Dans la plupart des cas, les biens et services de marque auraient probablement pris le dessus sur notre culture et notre état d’esprit dans les années 2010. Cependant, la tristement célèbre catégorie des produits de marque millenials financés par des fonds de capital-risque et destinés directement aux consommateurs est reconnaissable comme le résultat de la politique monétaire américaine. L’assouplissement quantitatif et les faibles taux d’intérêt ont rendu possible l’emprunt à bon marché, et l’expansion du capital-risque qui en a résulté a permis de financer de nombreuses entreprises traditionnelles de produits de consommation. Ainsi, bien que l’esthétique de l’authenticité et la « médiocrité premium » soient apparues à la suite de la crise financière, elles ont été soutenues par l’impression de monnaie.

→ Maintenant que quelques marques de DTC très connues ont déçu sur le marché public et que l’économie s’effondre, le modèle commercial de DTC basé sur le capital-risque va probablement entrer dans sa propre récession. Sans DTC, il existe une opportunité pour une variété d’acteurs plus petits et plus durablement financés qui ne cherchent pas l’hypercroissance.

Il convient de rappeler que DTC n’est pas seulement un type de marque, mais un modèle commercial qui utilise efficacement un financement à risque infini pour inonder le marché de publicités et s’approprier des parts de marché. Si cela n’est plus possible…

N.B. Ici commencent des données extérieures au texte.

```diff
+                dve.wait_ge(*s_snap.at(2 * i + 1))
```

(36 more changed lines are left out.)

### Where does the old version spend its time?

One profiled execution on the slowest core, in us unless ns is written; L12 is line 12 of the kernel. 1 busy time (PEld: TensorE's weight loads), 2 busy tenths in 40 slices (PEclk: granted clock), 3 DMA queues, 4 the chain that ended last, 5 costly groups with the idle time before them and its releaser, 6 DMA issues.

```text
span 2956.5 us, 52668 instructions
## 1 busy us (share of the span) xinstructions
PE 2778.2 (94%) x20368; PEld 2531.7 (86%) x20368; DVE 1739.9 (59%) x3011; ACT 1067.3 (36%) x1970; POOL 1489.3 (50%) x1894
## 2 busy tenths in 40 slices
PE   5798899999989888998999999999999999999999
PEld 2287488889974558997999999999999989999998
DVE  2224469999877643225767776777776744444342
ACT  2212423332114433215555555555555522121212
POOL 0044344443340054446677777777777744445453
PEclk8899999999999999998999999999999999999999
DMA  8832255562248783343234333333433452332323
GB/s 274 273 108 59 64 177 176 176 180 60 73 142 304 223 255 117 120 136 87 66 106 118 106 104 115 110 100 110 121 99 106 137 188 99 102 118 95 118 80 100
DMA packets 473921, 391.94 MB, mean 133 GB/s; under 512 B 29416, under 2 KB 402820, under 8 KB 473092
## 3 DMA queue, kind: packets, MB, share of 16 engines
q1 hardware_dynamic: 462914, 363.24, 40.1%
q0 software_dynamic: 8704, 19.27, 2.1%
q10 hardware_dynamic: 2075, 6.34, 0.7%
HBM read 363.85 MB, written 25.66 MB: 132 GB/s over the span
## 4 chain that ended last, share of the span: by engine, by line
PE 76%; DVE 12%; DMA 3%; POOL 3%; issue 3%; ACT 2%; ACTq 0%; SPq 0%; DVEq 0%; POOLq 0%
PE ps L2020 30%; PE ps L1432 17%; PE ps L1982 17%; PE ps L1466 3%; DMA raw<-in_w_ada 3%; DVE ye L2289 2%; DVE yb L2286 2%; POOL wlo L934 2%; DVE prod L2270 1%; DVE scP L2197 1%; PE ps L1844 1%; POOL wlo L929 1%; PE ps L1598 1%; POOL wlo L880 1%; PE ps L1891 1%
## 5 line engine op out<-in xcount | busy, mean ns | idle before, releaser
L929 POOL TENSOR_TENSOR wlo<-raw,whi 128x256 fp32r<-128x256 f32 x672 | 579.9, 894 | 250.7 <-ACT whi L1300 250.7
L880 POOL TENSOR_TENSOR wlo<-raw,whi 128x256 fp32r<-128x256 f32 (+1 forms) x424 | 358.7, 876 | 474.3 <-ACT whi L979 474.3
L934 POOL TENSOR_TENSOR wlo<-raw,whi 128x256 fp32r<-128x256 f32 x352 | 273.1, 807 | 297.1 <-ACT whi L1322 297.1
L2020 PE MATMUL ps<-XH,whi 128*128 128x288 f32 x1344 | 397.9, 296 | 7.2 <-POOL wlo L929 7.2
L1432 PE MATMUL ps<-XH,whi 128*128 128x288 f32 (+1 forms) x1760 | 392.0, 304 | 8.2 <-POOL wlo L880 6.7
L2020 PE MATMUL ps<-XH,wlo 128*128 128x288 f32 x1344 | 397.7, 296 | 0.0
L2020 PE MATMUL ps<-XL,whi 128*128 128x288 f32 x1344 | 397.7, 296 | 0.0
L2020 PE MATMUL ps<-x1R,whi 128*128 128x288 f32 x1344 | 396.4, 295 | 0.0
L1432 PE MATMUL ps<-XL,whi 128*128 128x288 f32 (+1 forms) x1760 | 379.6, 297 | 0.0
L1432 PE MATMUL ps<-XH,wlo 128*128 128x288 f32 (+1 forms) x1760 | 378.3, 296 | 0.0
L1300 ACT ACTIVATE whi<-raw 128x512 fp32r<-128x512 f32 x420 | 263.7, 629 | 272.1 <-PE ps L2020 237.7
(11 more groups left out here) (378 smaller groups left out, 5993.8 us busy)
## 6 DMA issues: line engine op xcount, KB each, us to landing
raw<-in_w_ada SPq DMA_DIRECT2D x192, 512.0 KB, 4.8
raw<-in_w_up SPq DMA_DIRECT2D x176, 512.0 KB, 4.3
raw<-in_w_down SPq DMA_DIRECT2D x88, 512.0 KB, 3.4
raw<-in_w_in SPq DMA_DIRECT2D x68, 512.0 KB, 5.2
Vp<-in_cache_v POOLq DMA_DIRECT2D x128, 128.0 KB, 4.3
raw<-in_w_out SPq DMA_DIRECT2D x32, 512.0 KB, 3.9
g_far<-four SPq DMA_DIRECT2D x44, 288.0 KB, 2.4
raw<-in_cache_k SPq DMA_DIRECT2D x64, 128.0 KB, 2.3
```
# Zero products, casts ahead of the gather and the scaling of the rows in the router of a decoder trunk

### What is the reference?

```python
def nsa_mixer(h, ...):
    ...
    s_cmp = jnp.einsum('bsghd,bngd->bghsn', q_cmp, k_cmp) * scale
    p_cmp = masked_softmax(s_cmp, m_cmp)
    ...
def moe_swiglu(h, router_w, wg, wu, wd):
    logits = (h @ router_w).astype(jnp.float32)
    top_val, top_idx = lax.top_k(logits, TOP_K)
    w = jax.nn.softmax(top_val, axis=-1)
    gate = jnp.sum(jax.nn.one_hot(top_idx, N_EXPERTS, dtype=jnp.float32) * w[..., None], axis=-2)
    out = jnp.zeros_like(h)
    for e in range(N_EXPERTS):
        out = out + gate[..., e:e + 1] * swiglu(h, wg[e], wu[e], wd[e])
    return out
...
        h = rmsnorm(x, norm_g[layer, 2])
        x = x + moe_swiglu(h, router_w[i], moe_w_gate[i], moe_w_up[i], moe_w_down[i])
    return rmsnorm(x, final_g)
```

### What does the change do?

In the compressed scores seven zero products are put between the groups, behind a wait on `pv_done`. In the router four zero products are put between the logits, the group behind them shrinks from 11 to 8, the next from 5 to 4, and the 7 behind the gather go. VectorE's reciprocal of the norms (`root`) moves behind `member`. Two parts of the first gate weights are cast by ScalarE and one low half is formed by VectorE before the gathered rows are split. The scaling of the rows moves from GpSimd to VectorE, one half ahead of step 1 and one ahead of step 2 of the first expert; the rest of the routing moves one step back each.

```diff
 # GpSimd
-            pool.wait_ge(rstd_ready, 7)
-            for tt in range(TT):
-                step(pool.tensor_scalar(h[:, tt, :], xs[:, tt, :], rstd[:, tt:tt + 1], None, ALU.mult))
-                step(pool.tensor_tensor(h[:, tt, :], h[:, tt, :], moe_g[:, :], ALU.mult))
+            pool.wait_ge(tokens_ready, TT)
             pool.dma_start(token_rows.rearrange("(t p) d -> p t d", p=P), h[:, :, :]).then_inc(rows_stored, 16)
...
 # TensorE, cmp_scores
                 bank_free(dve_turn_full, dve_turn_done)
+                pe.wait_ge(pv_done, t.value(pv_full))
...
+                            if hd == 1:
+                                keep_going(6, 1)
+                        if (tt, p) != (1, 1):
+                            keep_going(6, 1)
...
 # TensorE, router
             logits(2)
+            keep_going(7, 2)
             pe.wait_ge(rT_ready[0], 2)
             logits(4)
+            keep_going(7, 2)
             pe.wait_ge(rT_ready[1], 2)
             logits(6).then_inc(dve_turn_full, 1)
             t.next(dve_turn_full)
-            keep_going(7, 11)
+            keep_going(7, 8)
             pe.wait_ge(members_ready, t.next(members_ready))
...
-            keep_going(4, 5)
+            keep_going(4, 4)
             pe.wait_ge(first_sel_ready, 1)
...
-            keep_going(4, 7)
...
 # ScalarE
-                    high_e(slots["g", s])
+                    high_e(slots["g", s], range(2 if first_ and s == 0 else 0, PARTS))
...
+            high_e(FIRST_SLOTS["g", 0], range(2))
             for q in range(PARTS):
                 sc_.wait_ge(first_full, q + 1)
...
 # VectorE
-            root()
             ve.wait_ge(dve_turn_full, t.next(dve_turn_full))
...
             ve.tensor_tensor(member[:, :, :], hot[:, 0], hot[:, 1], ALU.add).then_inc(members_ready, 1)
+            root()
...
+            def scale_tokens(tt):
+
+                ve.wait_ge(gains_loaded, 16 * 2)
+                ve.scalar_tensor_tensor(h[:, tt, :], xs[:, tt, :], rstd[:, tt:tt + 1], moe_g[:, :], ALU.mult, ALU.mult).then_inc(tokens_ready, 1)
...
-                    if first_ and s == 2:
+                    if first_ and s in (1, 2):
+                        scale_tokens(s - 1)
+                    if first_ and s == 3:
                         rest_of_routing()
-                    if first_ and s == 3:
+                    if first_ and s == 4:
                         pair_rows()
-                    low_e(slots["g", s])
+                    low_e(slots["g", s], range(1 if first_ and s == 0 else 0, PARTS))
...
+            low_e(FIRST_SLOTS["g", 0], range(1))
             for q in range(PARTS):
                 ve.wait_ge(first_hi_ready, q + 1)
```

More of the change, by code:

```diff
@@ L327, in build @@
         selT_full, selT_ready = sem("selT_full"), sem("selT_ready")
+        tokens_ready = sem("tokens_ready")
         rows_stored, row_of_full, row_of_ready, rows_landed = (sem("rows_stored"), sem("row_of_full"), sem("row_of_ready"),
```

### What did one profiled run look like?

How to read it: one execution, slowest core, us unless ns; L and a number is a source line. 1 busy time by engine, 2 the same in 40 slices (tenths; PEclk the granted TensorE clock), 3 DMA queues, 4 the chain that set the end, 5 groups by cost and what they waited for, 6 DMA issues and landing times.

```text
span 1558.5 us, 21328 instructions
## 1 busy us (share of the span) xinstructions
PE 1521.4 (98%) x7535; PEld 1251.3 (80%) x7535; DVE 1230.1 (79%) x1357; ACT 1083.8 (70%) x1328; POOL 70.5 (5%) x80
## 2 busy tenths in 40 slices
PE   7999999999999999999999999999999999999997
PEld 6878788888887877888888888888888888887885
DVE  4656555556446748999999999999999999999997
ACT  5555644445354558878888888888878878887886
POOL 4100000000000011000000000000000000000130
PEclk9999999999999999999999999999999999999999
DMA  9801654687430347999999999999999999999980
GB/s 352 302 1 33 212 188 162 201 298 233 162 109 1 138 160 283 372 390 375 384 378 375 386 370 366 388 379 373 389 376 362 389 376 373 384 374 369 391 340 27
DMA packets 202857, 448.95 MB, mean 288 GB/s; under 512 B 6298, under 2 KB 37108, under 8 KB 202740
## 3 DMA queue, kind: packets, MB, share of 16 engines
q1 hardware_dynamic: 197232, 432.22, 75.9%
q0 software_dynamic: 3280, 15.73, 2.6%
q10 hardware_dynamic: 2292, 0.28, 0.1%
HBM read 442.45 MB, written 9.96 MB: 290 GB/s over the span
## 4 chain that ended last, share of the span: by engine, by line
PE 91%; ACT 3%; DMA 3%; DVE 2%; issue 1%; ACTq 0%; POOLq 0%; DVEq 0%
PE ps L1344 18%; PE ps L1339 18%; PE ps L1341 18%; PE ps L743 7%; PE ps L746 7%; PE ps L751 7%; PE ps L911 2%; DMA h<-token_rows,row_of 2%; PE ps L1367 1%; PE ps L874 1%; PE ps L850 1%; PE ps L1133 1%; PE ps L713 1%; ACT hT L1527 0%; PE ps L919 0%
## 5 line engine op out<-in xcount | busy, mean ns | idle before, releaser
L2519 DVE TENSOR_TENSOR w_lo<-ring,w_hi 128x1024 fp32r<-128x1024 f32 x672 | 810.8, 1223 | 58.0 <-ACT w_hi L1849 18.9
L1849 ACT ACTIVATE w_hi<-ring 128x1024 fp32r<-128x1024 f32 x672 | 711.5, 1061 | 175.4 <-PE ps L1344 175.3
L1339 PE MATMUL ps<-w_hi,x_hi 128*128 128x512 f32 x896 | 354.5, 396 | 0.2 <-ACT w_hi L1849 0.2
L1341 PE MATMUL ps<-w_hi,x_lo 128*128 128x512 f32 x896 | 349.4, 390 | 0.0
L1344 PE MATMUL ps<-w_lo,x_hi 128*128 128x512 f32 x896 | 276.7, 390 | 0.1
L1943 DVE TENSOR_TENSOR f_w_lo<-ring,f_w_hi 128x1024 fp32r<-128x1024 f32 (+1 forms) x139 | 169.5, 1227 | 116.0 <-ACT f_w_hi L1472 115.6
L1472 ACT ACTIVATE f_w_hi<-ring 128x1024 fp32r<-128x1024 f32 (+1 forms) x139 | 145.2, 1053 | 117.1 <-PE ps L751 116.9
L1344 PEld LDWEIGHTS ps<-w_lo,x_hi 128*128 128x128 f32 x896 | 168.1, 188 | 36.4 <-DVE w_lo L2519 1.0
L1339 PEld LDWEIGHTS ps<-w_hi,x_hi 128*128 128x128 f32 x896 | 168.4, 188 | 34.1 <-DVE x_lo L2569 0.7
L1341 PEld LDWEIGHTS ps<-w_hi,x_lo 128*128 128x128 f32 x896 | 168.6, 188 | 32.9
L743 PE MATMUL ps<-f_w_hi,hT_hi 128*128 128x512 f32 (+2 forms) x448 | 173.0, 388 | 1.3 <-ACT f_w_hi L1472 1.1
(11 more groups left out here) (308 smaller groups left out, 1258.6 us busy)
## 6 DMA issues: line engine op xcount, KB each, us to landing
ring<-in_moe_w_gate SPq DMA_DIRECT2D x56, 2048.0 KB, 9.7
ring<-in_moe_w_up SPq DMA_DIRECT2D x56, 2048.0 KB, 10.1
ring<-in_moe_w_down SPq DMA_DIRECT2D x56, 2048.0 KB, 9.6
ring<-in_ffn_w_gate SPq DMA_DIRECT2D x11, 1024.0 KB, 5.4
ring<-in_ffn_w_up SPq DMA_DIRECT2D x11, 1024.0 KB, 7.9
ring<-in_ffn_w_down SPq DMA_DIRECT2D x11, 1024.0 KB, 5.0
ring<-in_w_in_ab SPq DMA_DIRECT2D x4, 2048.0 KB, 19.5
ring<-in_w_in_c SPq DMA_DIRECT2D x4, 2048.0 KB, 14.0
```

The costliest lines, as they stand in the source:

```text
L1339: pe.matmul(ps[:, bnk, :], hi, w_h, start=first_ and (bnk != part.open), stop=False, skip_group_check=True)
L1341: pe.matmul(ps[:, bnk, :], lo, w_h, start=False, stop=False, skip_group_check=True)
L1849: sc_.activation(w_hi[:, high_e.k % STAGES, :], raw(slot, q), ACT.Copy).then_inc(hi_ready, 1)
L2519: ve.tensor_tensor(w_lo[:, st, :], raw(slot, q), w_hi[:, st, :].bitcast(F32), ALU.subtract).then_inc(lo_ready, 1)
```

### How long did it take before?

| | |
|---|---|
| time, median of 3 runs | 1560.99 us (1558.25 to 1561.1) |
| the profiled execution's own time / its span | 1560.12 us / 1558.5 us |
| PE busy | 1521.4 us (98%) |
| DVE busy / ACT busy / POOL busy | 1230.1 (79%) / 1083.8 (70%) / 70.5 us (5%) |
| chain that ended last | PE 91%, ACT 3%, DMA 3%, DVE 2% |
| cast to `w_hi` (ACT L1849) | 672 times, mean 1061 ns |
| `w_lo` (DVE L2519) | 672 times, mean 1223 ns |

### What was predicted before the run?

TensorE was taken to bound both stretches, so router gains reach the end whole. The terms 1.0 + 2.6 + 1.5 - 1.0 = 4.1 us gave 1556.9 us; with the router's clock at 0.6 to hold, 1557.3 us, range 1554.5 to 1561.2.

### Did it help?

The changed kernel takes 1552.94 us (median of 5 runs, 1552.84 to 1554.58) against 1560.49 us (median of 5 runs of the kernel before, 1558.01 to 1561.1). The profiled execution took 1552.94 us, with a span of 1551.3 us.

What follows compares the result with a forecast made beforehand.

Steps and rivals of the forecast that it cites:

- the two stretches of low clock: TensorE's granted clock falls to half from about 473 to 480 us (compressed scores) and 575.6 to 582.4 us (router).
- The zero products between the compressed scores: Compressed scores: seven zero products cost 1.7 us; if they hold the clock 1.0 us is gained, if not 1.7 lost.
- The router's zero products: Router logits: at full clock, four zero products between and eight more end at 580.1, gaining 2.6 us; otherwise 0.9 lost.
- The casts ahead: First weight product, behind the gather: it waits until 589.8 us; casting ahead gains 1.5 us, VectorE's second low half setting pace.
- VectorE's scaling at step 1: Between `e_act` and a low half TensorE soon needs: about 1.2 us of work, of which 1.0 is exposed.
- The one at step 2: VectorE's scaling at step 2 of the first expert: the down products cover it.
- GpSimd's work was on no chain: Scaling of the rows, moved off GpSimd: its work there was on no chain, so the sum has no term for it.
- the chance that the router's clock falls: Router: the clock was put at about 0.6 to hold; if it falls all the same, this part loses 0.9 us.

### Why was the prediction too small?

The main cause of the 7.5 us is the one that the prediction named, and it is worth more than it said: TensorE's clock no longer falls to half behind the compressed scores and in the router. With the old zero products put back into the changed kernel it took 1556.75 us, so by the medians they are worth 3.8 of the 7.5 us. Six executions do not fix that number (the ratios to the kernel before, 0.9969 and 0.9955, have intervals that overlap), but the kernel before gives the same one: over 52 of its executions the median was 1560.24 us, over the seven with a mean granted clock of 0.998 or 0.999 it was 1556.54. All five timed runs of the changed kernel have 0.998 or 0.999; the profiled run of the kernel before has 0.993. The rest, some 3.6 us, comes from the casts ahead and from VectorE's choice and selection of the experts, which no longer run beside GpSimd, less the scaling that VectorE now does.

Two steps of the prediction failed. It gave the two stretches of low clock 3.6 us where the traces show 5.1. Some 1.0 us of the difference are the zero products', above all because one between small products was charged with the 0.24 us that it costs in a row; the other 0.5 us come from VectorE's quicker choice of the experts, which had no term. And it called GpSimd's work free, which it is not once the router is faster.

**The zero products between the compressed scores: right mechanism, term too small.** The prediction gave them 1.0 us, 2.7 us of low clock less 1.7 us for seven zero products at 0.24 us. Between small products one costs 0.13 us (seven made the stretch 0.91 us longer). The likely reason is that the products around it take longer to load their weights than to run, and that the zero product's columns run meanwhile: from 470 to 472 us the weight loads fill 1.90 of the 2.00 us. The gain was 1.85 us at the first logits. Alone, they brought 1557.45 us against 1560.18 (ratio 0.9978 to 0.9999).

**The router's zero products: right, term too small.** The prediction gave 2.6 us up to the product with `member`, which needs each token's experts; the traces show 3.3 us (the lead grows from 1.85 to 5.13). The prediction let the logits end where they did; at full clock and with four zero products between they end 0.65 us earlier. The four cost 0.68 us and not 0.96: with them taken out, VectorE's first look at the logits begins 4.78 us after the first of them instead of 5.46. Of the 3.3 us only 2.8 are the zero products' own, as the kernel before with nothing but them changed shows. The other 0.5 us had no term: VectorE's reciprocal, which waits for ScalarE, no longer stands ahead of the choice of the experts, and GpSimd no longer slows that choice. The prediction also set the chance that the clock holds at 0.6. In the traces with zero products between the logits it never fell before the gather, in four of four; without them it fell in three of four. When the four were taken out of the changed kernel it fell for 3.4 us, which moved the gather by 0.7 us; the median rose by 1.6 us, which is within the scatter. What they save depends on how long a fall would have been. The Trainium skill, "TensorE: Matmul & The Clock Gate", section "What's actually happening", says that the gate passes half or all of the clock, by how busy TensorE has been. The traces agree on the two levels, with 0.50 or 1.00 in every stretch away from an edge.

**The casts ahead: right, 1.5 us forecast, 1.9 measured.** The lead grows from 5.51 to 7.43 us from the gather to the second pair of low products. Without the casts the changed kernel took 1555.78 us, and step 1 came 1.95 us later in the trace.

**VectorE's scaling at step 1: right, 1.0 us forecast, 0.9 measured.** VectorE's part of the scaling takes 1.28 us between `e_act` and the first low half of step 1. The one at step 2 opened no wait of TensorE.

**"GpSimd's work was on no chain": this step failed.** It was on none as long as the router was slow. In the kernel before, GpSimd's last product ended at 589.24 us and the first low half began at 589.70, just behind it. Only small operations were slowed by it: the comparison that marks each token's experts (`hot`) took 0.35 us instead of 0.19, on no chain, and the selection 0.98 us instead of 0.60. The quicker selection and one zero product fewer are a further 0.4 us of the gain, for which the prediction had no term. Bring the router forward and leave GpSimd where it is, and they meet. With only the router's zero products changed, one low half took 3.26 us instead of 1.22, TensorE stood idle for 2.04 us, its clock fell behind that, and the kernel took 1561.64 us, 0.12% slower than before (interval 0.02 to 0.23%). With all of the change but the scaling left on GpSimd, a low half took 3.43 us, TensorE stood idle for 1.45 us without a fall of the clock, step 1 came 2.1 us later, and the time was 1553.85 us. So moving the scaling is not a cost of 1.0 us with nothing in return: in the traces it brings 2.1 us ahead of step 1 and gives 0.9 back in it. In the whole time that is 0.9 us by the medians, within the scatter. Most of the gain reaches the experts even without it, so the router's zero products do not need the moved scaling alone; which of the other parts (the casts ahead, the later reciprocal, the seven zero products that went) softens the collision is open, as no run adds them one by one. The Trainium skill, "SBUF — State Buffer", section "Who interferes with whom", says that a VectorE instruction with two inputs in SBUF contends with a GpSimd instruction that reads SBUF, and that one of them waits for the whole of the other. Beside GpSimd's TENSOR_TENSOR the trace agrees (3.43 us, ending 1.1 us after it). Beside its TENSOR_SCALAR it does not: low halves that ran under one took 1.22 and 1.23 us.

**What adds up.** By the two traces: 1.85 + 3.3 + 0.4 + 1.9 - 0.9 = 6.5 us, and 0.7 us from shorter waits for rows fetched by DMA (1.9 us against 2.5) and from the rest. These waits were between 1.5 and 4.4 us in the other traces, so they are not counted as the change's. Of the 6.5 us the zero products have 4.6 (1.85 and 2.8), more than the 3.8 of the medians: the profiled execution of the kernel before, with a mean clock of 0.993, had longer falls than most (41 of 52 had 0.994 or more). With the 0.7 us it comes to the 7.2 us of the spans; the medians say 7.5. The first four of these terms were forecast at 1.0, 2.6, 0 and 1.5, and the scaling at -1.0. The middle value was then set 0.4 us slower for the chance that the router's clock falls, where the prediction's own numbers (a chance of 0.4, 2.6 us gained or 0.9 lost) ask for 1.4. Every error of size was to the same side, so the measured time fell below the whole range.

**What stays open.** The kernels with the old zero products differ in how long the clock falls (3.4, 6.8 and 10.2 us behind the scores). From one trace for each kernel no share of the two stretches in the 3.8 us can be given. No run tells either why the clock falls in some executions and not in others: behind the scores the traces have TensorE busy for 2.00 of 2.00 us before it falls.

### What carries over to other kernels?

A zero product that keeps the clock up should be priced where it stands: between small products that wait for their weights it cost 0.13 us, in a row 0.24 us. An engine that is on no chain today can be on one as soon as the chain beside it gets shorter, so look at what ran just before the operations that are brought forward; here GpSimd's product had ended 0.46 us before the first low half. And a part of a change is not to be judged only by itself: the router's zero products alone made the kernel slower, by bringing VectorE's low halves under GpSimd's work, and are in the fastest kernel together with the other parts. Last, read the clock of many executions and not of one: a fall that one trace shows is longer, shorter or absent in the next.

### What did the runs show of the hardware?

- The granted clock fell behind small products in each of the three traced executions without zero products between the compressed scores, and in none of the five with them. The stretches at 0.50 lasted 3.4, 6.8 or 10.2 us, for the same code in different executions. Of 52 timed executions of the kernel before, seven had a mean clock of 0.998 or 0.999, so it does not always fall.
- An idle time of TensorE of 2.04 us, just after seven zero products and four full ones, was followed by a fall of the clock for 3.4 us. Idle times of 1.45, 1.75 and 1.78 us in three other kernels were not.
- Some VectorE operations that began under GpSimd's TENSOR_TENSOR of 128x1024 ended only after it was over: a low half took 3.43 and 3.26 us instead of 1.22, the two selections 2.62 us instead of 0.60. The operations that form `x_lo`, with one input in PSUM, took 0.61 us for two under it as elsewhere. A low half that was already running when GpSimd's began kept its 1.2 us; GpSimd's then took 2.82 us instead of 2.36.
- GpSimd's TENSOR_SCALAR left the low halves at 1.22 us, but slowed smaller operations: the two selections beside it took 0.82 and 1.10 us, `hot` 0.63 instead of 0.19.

→ Il sera probablement de plus en plus important de construire des marques autour d’une propriété partagée avec les clients. Il faut s’attendre à une augmentation du financement par la foule, du mécénat, de la communauté et des stratégies de mise sur le marché basées sur l’adhésion, qui feront de la propriété un élément explicite de l’expérience de la marque. Plusieurs équipes « crypto-adjacentes » explorent déjà ce territoire.

Les micro-marques seront dévastées par la récession. Nous verrons probablement des entreprises de dropshipping et d’autres entreprises à faible marge (de la taille d’un magasin de skate) rayées de la carte en raison de difficultés financières et d’interruptions de la chaîne d’approvisionnement. Une question que je me pose ici est de savoir quels types de chaîne d’approvisionnement ne seront pas bouleversés ? L’Asie du Sud-Est semble être moins touchée par le virus.

D’un autre côté, il sera toujours aussi facile de créer une identité visuelle et de mettre en place la technologie nécessaire pour faire fonctionner une marque. Quels types de marques fonctionnent en ligne – ou sont les premières en ligne ?

→ Les marques de médias et de contenu avec des modèles d’adhésion auront probablement de très bons résultats, tout comme les jeux, qu’ils soient indépendants ou sur des plateformes comme Roblox. Nous verrons davantage de marques qui ne détiennent aucun actif, mais qui sont simplement des regroupements d’individus se donnant un nom et une présence.